Exercise input

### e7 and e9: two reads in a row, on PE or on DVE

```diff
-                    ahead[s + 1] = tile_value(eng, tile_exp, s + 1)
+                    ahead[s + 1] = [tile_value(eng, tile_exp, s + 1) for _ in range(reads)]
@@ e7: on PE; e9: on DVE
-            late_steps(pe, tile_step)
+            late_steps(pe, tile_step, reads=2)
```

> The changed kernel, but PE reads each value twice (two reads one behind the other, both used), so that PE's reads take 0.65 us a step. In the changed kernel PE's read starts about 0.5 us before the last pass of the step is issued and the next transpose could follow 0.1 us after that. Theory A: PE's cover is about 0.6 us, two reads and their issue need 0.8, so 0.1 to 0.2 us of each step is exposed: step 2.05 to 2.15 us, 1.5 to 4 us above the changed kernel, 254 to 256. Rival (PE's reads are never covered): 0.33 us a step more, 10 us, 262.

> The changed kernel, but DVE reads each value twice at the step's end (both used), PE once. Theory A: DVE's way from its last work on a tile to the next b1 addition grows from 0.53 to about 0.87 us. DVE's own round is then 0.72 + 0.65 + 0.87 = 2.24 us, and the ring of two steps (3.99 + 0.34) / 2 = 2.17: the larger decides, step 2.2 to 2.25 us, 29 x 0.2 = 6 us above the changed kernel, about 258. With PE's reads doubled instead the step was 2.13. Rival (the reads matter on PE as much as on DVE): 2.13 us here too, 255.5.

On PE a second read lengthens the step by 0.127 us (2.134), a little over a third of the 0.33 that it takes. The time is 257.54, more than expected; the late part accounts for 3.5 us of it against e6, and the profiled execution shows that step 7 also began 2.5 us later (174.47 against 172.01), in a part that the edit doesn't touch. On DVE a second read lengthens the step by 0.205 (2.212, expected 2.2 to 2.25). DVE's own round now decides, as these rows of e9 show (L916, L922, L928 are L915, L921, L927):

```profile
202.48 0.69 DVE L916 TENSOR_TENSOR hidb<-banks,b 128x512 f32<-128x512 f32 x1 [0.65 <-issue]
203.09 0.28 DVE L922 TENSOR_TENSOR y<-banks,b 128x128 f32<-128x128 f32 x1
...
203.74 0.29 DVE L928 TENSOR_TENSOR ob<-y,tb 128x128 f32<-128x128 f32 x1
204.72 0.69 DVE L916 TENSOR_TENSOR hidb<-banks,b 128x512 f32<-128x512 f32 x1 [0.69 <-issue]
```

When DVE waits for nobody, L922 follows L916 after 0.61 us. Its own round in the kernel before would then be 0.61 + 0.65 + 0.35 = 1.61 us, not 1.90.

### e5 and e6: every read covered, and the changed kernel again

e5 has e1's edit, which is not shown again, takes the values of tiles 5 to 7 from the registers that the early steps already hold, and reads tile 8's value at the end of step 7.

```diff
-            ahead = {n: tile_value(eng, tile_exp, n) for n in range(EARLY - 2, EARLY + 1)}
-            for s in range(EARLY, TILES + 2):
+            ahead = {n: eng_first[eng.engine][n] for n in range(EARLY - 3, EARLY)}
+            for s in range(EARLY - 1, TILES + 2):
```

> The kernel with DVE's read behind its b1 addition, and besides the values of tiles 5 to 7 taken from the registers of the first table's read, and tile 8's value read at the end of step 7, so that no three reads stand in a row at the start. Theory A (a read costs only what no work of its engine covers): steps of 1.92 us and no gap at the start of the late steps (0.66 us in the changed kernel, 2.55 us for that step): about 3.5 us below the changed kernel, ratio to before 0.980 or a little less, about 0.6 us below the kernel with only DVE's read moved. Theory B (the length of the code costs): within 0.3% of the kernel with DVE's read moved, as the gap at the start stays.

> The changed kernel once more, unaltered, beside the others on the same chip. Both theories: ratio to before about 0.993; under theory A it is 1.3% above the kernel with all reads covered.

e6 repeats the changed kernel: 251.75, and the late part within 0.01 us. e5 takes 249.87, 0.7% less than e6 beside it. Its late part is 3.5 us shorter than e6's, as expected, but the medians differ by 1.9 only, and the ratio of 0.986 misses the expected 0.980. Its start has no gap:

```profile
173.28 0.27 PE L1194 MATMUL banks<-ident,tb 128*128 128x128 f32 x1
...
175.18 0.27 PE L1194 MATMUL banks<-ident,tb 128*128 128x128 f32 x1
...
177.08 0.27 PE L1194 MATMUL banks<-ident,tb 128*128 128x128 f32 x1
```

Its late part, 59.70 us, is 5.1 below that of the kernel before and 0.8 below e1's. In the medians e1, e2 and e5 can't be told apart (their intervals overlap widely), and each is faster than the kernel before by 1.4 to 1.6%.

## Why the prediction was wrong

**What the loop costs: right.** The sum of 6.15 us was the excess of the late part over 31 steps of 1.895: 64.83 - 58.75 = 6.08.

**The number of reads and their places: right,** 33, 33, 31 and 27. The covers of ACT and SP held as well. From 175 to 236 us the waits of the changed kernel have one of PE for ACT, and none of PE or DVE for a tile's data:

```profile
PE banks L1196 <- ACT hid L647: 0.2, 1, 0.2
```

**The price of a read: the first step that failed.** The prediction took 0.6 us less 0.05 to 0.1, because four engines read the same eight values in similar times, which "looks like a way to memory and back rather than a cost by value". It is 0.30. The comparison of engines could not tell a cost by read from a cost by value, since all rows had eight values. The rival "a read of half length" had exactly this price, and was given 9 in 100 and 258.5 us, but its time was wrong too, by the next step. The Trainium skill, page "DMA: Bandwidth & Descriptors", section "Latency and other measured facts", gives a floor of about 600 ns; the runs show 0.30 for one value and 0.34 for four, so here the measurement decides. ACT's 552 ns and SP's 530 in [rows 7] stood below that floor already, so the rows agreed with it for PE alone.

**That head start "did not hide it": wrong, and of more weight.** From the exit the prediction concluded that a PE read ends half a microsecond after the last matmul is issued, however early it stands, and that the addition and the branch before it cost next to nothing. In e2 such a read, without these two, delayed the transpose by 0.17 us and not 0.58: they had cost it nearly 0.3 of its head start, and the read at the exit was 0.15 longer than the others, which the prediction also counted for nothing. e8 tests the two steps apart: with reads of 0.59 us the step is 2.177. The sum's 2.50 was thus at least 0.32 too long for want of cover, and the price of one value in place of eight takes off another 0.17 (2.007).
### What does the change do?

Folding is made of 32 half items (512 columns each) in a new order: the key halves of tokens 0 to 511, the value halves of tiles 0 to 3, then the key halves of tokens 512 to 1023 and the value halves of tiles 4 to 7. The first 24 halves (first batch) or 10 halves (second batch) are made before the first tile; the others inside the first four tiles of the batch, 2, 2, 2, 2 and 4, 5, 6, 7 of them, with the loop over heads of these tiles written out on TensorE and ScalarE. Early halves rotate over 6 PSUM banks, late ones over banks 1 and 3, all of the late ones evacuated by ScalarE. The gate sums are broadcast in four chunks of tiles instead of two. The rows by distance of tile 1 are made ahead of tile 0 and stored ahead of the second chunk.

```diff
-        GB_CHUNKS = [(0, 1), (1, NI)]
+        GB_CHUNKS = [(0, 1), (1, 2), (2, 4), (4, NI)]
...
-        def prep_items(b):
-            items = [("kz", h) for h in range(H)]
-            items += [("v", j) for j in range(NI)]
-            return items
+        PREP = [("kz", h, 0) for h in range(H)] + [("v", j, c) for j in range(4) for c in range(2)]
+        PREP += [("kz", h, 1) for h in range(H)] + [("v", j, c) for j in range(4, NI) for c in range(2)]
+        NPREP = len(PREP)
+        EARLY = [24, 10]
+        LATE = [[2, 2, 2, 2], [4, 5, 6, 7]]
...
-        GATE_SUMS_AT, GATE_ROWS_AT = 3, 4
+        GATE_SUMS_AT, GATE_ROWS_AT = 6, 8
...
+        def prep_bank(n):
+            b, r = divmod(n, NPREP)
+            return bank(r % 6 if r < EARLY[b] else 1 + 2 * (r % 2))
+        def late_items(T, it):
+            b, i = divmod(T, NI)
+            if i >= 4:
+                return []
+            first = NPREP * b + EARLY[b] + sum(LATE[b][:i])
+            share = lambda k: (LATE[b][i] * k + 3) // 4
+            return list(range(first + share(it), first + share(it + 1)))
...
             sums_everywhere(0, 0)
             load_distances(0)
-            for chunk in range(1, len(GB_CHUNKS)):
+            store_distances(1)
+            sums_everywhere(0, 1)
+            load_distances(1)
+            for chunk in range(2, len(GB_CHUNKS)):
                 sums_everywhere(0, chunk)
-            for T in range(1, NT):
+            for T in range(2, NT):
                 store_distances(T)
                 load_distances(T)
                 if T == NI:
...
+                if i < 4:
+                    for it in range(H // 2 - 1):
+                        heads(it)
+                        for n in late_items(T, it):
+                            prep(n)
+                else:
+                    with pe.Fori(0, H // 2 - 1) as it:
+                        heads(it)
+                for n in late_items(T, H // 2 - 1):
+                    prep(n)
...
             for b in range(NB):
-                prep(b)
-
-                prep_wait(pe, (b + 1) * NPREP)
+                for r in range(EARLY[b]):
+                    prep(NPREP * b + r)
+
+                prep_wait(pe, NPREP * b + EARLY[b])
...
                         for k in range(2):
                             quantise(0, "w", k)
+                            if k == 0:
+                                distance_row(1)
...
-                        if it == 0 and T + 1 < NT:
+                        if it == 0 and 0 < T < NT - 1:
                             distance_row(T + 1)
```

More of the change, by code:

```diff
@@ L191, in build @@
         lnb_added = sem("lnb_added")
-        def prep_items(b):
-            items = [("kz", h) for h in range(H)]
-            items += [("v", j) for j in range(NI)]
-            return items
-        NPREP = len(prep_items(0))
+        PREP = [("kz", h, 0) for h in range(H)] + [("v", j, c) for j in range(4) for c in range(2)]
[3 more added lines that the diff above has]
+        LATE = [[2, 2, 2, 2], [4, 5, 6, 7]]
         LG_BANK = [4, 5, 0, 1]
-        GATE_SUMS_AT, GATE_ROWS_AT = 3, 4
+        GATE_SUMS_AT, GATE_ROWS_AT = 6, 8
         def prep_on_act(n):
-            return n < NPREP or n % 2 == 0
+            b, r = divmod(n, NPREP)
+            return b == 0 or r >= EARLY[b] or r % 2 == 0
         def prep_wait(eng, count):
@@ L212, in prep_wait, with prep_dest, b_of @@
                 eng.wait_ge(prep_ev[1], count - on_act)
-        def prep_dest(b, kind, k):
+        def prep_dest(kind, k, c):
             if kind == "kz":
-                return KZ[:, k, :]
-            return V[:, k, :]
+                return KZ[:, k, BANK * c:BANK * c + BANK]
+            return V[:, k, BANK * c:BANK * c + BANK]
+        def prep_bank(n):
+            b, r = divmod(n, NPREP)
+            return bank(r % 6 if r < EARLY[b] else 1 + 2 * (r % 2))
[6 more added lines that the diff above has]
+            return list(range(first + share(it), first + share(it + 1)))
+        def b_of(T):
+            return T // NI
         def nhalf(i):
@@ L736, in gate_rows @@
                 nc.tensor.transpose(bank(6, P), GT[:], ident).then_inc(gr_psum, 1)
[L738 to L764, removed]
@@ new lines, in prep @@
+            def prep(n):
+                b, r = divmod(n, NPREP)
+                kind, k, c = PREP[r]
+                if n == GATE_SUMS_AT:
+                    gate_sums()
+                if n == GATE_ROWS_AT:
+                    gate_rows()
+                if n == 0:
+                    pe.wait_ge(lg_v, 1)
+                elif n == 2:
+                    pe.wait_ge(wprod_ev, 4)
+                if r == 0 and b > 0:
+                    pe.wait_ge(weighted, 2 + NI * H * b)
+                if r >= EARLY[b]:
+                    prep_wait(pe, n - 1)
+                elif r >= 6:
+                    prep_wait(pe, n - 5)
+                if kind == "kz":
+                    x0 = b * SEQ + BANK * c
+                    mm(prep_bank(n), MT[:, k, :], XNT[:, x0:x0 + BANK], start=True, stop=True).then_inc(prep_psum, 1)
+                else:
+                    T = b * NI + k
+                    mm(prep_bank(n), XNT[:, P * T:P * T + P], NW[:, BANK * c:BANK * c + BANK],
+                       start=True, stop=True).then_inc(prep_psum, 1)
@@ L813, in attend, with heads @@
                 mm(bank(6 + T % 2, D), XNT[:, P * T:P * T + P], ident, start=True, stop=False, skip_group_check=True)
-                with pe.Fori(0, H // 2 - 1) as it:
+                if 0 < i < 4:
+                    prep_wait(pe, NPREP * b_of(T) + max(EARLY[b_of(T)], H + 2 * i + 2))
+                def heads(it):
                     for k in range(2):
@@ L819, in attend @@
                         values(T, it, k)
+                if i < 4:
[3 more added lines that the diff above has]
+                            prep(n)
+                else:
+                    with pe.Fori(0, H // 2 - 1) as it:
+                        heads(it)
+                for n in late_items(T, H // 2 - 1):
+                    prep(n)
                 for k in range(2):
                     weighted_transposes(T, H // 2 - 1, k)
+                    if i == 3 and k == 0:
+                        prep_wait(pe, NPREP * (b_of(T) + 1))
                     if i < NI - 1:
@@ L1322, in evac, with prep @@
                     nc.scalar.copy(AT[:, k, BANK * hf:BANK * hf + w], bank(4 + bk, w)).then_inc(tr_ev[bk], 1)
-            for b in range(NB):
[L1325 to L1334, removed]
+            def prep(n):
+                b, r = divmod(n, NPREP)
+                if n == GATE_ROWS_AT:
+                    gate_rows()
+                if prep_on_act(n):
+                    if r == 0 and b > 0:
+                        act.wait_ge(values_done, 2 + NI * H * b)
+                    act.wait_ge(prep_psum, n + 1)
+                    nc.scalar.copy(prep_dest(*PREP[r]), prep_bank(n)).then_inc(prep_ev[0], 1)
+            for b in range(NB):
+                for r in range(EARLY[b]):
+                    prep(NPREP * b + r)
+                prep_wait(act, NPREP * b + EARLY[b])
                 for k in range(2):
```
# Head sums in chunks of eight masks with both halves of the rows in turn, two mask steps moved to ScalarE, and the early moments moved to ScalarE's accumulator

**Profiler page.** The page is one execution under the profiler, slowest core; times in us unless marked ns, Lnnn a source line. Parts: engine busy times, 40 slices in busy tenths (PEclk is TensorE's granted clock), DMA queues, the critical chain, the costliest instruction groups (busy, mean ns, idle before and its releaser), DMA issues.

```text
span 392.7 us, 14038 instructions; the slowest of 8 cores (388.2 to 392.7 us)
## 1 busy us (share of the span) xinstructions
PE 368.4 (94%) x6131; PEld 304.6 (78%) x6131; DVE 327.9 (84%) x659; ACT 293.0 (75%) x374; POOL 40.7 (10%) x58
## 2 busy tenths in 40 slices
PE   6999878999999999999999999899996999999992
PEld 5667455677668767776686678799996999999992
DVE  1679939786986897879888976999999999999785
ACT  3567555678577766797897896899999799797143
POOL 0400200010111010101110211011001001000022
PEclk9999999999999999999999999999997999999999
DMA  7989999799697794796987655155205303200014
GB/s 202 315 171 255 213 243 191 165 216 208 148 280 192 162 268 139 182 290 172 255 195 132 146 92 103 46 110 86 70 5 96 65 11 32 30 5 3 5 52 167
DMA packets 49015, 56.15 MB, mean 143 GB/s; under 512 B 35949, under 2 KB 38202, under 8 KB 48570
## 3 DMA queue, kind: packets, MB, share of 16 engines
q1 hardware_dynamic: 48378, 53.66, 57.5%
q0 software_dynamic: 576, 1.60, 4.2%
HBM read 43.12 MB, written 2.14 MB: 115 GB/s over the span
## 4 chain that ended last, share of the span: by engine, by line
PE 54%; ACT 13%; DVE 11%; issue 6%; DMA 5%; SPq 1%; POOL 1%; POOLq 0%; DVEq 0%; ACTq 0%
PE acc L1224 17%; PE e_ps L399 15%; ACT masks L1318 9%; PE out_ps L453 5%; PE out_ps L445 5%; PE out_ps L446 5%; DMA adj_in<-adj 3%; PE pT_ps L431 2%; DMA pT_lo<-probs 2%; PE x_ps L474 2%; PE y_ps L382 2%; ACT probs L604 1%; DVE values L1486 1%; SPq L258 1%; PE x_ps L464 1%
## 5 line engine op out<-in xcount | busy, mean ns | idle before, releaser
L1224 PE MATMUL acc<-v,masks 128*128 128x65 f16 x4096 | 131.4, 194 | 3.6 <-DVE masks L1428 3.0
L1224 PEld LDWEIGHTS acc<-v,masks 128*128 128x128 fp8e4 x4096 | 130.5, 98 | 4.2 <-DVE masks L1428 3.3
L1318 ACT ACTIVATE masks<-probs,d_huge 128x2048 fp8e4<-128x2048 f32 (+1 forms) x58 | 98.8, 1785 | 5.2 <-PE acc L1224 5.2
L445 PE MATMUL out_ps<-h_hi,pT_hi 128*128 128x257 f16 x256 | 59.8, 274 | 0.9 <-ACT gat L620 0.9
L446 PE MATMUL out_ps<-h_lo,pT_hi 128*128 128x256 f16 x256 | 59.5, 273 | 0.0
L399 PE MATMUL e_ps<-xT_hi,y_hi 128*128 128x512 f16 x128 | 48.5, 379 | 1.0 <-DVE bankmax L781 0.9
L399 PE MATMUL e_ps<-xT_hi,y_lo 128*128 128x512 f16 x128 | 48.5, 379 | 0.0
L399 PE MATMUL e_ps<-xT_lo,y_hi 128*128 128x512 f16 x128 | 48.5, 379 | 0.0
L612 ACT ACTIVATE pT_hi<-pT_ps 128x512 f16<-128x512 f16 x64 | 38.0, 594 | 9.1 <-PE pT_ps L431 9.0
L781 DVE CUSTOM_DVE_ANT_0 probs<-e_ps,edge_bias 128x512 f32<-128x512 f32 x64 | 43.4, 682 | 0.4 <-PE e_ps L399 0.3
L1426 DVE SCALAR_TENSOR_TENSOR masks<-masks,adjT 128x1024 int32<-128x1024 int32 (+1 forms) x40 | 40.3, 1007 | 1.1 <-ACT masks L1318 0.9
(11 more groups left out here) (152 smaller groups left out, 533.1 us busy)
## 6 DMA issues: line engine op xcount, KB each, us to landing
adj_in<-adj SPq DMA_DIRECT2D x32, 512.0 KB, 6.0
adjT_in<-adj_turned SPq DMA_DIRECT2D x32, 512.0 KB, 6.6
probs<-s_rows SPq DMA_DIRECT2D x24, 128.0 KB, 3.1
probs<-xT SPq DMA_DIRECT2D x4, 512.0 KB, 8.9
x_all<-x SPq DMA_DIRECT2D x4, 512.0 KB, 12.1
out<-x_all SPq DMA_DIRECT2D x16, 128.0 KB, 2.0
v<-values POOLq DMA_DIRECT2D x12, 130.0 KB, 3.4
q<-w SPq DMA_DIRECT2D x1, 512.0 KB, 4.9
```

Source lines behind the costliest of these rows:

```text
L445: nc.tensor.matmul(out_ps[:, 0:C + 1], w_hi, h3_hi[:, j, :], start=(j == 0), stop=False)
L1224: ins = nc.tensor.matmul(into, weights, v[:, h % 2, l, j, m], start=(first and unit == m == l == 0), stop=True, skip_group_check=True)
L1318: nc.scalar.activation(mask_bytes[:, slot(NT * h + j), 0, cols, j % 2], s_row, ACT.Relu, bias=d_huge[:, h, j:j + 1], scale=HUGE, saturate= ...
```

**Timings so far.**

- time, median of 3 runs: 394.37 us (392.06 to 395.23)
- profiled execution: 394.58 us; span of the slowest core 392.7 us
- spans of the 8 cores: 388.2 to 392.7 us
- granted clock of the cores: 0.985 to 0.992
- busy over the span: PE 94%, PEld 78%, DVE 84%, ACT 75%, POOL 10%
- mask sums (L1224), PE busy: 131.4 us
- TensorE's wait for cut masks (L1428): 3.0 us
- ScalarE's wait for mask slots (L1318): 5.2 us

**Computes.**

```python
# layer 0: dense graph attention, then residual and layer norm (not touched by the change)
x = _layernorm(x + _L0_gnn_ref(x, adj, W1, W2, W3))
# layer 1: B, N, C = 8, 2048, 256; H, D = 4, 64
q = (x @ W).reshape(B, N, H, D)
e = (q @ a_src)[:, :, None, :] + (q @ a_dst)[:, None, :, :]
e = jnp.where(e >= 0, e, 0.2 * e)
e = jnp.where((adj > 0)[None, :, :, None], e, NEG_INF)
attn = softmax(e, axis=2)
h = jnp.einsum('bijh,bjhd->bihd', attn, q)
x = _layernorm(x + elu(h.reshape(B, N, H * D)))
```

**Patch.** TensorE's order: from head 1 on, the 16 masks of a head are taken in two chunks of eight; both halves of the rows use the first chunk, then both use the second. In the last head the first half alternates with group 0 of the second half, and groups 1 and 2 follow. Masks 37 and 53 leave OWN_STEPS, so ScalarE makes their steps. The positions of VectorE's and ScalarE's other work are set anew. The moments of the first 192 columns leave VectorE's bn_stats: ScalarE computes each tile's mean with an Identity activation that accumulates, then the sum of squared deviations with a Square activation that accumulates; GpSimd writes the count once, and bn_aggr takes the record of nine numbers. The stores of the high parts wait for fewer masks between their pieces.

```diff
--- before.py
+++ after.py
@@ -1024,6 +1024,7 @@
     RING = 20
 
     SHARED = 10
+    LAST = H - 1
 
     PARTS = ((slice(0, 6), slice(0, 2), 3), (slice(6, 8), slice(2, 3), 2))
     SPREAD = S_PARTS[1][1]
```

The task
Filter the data above by the word "apart" and copy every line that matches.

Exercise output
Its late part, 59.70 us, is 5.1 below that of the kernel before and 0.8 below e1's. In the medians e1, e2 and e5 can't be told apart (their intervals overlap widely), and each is faster than the kernel before by 1.4 to 1.6%.
**That head start "did not hide it": wrong, and of more weight.** From the exit the prediction concluded that a PE read ends half a microsecond after the last matmul is issued, however early it stands, and that the addition and the branch before it cost next to nothing. In e2 such a read, without these two, delayed the transpose by 0.17 us and not 0.58: they had cost it nearly 0.3 of its head start, and the read at the exit was 0.15 longer than the others, which the prediction also counted for nothing. e8 tests the two steps apart: with reads of 0.59 us the step is 2.177. The sum's 2.50 was thus at least 0.32 too long for want of cover, and the price of one value in place of eight takes off another 0.17 (2.007).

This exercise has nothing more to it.